Só o Senado brasileiro pode dizer com mais dureza ao BC que ele pode muito, mas não pode tudo. Os diretores estão submetidos ao escrutínio da Casa. Nesta quarta, Rodrigo Pacheco (PSD-MG), que tem se revelado um presidente do Senado à altura dos desafios do momento, deu um sinal claro de que é chegada a hora de os valentes do Copom descerem ao mundo real, onde estão os 203 milhões de brasileiros, no número corrigido do IBGE. Afirmou ontem, no encerramento do 11º Fórum Jurídico de Lisboa (veja vídeo no pé do texto):
"Cumprindo o Artigo 11 da Lei Complementar 179, sancionada em 2021 -- que é a da autonomia do Banco Central --, há a previsão, nesse Artigo 11, de que, a cada semestre, o presidente do Banco Central deve expor ao Senado Federal, em arguição pública, as bases de sua política monetária. Então, nós vamos cumprir fielmente -- sem prejuízo de convites feitos por comissões --, no plenário do Senado Federal, já nos primeiros dias de agosto, a arguição pública do presidente do Banco Central, Roberto Campos Neto -- que, se não me engano, aniversaria hoje -- para que possa Sua Excelência demonstrar as razões por que a taxa de juros ainda está a 13,75% no Brasil, considerando todos esses fatores econômico-financeiros que nos temos hoje, muito propícios para a redução da taxa de juros. Eu não tenho dúvida do desejo do presidente Campos Neto da redução da taxa de juros. Mas é muito importante que, nessa arguição pública, fiel ao cumprimento do Artigo 11 da Lei Complementar 179, já comecemos o segundo semestre com esse propósito da redução da taxa básica de juros no Brasil, que, se somada a todas essa bases que nós temos hoje em termos de inflação, moeda, balança comercial, câmbio, safra -- inauguramos o Plano Safra agora, nessa semana; R$ 369 bilhões o Plano Safra brasileiro, 26% a mais do que o ano anterior, justamente dando valor ao que é um artigo muito importante para o Brasil --, que possa a gente trabalhar nessa redução mais imediata da taxa básica de juros no Brasil, de 13,7% para um patamar menor, que, evidentemente, propiciará a geração de emprego e a geração de riqueza para o Brasil".

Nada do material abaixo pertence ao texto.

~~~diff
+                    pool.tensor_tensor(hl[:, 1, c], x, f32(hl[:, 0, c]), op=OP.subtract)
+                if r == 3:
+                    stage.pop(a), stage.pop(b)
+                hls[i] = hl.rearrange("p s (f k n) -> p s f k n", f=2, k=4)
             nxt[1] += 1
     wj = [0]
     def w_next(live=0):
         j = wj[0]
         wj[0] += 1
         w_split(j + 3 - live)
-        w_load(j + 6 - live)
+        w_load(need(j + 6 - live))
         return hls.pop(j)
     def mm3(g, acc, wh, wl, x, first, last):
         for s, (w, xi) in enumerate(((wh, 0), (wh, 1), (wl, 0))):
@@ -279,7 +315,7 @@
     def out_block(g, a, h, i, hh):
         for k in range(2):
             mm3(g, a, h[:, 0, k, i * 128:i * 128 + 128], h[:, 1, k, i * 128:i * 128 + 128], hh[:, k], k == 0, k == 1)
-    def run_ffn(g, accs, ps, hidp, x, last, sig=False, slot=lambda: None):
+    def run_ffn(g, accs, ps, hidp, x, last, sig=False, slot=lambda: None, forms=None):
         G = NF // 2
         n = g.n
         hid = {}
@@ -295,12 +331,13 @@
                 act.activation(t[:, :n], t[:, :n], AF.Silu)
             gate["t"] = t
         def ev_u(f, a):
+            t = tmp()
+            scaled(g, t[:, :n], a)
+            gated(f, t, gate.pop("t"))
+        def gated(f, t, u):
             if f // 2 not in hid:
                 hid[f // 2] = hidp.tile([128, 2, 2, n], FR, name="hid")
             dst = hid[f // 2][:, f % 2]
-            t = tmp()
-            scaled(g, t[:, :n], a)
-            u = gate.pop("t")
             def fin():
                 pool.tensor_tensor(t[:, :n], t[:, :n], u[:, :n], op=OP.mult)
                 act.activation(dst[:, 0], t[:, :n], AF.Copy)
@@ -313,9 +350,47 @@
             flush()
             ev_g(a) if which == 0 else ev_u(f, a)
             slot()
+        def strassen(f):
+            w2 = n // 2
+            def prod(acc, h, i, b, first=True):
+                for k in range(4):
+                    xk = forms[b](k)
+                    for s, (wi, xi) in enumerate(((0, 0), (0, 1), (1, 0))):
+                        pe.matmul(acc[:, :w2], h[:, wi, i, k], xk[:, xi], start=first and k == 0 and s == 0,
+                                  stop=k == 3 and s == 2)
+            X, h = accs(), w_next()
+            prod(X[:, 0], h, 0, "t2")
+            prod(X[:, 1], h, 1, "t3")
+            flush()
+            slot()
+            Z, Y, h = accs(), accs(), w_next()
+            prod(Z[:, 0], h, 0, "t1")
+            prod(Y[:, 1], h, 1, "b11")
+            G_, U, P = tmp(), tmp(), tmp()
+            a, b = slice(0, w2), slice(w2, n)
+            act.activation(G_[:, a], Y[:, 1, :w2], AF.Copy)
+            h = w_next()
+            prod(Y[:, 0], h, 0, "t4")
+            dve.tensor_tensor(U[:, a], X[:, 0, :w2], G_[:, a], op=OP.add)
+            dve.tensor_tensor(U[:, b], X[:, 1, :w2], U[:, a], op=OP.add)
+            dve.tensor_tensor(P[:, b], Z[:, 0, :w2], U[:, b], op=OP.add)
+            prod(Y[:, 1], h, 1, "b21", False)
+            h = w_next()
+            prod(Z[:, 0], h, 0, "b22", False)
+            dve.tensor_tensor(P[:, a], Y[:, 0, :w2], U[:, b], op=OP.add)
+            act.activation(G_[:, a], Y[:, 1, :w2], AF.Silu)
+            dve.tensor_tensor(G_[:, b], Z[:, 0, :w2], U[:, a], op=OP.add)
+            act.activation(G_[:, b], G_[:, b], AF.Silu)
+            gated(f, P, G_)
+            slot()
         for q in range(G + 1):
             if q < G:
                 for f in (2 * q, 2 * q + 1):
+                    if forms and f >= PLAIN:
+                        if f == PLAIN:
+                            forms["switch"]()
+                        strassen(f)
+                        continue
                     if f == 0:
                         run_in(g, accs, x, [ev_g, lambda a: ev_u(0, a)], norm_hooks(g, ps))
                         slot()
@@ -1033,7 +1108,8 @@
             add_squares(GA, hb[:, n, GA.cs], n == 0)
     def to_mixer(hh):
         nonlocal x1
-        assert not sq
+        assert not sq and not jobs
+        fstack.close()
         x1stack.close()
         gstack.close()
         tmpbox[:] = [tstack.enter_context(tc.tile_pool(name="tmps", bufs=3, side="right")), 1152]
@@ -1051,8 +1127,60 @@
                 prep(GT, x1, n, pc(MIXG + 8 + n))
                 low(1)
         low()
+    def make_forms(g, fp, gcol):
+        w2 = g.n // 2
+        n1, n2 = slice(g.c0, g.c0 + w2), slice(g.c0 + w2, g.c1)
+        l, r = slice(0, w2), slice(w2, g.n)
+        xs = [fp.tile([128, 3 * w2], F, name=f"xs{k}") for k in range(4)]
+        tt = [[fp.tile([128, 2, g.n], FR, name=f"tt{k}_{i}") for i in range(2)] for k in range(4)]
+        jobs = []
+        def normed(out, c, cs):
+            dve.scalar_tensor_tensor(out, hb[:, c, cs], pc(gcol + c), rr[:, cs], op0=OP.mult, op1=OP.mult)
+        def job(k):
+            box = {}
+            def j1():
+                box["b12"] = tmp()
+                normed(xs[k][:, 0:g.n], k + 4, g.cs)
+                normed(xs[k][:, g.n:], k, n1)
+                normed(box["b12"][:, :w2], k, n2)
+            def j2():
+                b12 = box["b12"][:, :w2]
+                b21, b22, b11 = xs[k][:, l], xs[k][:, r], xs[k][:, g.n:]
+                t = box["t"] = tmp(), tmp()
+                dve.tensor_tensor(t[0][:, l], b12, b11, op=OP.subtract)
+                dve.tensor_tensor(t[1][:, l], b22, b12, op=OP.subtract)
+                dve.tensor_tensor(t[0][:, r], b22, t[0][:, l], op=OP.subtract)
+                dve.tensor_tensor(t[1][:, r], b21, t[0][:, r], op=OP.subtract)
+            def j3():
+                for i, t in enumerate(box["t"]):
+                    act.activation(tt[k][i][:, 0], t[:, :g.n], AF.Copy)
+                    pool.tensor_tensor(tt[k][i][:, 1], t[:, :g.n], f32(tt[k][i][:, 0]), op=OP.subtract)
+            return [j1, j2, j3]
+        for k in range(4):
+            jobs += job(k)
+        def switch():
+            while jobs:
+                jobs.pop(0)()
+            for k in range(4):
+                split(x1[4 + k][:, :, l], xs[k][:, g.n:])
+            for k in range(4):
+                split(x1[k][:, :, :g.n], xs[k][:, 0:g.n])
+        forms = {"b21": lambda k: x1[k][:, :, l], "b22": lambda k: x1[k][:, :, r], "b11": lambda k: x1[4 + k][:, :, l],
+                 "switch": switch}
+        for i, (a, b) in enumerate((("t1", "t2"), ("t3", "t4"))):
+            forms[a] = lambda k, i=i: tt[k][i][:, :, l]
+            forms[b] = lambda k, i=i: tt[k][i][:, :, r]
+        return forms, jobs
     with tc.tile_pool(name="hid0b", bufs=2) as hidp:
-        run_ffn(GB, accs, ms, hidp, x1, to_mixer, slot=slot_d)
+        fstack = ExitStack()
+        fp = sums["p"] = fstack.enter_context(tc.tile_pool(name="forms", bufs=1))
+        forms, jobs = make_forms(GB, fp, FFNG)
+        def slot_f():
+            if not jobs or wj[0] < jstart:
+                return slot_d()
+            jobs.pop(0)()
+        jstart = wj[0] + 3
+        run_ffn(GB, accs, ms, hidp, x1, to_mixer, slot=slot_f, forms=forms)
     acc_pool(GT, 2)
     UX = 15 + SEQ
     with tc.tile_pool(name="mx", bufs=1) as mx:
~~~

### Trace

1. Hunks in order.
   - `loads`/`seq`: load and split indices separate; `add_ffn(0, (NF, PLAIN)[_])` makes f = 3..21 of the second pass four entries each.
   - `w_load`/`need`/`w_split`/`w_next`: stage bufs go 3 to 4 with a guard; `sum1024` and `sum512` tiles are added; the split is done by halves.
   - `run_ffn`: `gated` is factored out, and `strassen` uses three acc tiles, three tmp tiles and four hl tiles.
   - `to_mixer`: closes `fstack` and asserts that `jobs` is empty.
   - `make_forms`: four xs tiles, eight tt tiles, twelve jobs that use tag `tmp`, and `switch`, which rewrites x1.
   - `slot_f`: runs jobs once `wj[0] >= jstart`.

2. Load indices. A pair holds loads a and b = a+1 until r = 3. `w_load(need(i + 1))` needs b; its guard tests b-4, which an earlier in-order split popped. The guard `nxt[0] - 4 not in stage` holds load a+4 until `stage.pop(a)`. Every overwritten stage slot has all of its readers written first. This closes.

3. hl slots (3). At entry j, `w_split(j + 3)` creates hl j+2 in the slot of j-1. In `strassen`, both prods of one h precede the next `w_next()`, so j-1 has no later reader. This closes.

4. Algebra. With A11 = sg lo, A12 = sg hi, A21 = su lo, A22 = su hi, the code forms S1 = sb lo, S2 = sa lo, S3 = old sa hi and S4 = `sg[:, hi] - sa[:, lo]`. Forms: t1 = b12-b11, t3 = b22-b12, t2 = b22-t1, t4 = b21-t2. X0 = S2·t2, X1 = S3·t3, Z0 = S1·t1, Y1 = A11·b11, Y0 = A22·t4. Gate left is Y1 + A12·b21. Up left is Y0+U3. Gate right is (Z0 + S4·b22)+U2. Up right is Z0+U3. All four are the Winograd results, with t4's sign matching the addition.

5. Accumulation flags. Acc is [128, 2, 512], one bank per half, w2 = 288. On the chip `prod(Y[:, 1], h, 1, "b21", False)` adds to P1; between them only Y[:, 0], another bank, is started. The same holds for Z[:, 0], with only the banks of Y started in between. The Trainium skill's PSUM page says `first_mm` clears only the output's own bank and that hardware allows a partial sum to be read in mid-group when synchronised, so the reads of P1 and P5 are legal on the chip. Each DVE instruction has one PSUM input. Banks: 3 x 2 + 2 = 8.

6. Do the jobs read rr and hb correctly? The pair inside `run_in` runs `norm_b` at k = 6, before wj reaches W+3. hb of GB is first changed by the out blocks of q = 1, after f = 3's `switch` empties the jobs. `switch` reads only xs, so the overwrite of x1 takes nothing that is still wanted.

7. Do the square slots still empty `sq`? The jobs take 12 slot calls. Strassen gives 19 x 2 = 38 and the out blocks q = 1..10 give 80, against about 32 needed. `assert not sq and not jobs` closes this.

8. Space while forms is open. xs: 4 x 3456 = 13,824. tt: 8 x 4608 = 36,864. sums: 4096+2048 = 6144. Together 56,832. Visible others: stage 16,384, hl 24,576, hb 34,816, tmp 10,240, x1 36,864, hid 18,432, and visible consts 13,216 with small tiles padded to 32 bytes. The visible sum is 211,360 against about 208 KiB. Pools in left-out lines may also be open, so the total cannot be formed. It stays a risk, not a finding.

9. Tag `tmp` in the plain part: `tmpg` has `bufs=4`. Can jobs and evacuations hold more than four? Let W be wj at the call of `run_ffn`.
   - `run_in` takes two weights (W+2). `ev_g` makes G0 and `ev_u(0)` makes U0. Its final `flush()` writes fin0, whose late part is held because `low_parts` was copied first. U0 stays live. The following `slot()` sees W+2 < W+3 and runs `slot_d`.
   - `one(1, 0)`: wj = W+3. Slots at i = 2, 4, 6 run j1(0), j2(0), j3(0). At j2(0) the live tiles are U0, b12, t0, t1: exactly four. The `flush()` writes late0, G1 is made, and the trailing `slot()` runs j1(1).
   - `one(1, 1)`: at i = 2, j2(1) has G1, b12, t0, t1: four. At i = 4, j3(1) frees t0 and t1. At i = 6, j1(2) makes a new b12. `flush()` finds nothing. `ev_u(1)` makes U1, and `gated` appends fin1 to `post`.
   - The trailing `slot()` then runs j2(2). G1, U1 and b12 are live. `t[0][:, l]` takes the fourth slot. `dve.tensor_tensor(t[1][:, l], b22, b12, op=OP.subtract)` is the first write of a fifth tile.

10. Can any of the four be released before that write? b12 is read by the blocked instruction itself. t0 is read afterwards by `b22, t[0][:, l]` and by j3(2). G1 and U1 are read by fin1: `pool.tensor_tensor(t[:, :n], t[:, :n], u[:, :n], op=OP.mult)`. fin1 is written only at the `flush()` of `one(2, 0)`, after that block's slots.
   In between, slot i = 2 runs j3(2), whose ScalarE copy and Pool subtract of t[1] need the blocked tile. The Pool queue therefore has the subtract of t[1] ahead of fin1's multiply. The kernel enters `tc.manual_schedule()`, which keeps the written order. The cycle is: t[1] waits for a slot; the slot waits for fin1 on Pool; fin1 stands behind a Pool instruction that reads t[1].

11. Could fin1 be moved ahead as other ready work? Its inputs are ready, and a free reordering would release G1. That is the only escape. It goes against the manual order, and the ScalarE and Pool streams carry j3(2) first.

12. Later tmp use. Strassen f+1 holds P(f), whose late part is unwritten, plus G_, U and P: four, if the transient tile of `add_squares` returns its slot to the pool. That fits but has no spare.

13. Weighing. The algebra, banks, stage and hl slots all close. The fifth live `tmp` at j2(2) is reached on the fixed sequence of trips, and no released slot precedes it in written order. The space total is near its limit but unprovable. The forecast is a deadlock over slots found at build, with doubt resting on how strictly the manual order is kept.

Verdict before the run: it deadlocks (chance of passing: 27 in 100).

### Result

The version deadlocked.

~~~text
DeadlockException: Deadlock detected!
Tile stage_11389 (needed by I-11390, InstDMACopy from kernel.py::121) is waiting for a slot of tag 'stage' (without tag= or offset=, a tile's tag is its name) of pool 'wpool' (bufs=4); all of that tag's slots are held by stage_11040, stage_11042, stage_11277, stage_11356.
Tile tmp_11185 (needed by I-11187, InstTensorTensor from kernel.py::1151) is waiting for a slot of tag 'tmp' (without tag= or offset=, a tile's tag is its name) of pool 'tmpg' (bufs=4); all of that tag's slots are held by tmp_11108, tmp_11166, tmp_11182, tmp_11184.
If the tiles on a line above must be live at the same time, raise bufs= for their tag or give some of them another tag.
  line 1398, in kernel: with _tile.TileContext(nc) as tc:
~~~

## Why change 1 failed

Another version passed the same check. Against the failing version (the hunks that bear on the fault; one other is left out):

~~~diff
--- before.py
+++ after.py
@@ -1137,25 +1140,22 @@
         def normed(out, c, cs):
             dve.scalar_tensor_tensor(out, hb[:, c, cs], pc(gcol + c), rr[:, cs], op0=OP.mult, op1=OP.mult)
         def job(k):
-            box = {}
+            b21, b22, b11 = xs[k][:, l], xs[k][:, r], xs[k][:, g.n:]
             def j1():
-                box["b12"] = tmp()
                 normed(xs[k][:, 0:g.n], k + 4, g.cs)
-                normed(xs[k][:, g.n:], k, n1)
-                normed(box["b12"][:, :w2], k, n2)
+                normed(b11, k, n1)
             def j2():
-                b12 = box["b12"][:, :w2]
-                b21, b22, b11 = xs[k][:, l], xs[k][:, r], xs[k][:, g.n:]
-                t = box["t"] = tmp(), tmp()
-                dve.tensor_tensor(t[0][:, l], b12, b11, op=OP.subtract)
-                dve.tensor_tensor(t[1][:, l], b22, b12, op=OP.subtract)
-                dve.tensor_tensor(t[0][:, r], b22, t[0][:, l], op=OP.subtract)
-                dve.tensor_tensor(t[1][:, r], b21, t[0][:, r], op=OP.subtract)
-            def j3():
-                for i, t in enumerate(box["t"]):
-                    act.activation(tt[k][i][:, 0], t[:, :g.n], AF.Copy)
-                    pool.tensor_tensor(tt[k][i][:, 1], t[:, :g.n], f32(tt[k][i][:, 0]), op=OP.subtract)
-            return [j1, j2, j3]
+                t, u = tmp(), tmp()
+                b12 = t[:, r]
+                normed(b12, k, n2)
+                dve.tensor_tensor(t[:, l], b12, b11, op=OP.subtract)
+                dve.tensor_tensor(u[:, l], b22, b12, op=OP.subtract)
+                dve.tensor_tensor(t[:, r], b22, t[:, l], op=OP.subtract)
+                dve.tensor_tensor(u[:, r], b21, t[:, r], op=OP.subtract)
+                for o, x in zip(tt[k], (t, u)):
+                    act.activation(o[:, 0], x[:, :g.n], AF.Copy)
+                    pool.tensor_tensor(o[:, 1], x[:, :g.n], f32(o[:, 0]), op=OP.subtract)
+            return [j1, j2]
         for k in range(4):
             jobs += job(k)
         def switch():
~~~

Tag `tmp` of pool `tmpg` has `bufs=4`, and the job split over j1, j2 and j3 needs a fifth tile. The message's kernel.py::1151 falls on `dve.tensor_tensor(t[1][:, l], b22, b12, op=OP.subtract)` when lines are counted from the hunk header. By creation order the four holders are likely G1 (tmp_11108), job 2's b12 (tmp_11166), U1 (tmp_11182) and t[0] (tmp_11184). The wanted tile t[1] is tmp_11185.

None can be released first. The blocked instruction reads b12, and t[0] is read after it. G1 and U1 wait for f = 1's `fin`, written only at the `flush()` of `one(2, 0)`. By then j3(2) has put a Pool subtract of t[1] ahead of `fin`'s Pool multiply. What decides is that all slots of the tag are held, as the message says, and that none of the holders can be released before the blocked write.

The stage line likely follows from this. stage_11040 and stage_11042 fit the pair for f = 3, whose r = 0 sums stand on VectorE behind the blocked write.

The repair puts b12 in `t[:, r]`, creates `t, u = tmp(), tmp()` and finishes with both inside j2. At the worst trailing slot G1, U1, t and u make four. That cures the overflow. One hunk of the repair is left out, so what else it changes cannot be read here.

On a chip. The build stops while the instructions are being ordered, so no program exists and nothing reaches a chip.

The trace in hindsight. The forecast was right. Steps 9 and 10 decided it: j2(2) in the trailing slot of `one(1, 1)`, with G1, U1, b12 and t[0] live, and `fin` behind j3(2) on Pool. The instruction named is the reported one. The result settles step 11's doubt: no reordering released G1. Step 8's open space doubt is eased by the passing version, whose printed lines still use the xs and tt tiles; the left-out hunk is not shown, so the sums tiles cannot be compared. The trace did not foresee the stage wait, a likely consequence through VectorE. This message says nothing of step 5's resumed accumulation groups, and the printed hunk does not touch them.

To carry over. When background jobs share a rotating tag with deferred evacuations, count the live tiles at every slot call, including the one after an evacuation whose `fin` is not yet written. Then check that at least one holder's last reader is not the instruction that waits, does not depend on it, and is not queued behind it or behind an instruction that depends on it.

Não sei se o presidente do Banco Central entendeu. Esse é o modo que a velha e tradicional Escola Política de Minas — e os adjetivos vão aqui em seu sentido mais elogioso — tem de dar um ultimato. "Se não for assim, então o quê?" Então ficará difícil o próprio Senado sustentar uma diretoria do BC contra os interesses do Brasil.
Campos Neto perdeu essa luta para os fatos. "Ah, não fossem os juros, o comportamento da inflação seria outro..." Há muitos meses a "desinflação" e a deflação do IGP-M estavam contratadas. E, portanto, os juros poderiam ter iniciado antes a trajetória de queda. Manter taxa real (Selic menos a inflação) a quase 9% ao ano é uma sandice que não encontra respaldo técnico. E, agora, não tem também o político. Lembro que a primeira crítica de Lula aos juros escorchantes tem menos de cinco meses. E os sectários avançaram na sua jugular.
Manter o sistema anual de metas ainda em 2024 já é uma aberração. Mas é uma concessão que o governo pretende fazer para evitar turbulências. Para evitar que os reaças da seita banco-centralista criem marola, opta-se por manter o erro por mais um ano. Um erro que custa muitos bilhões em dívida pública — cada ponto percentual da taxa corresponde a R$ 38 bilhões em doze meses — e que rebaixa o emprego, a renda e o crescimento e nos empurra para a pobreza.
Há algo de profundamente errado num modelo em que a autoridade monetária precisa ser atraída para o mundo da razão e dos fatos e em que precisa ser pressionada a fazer a coisa certa. Ou faz a errada.
Ah, sim: um ultimato à moda mineira segue sendo um ultimato.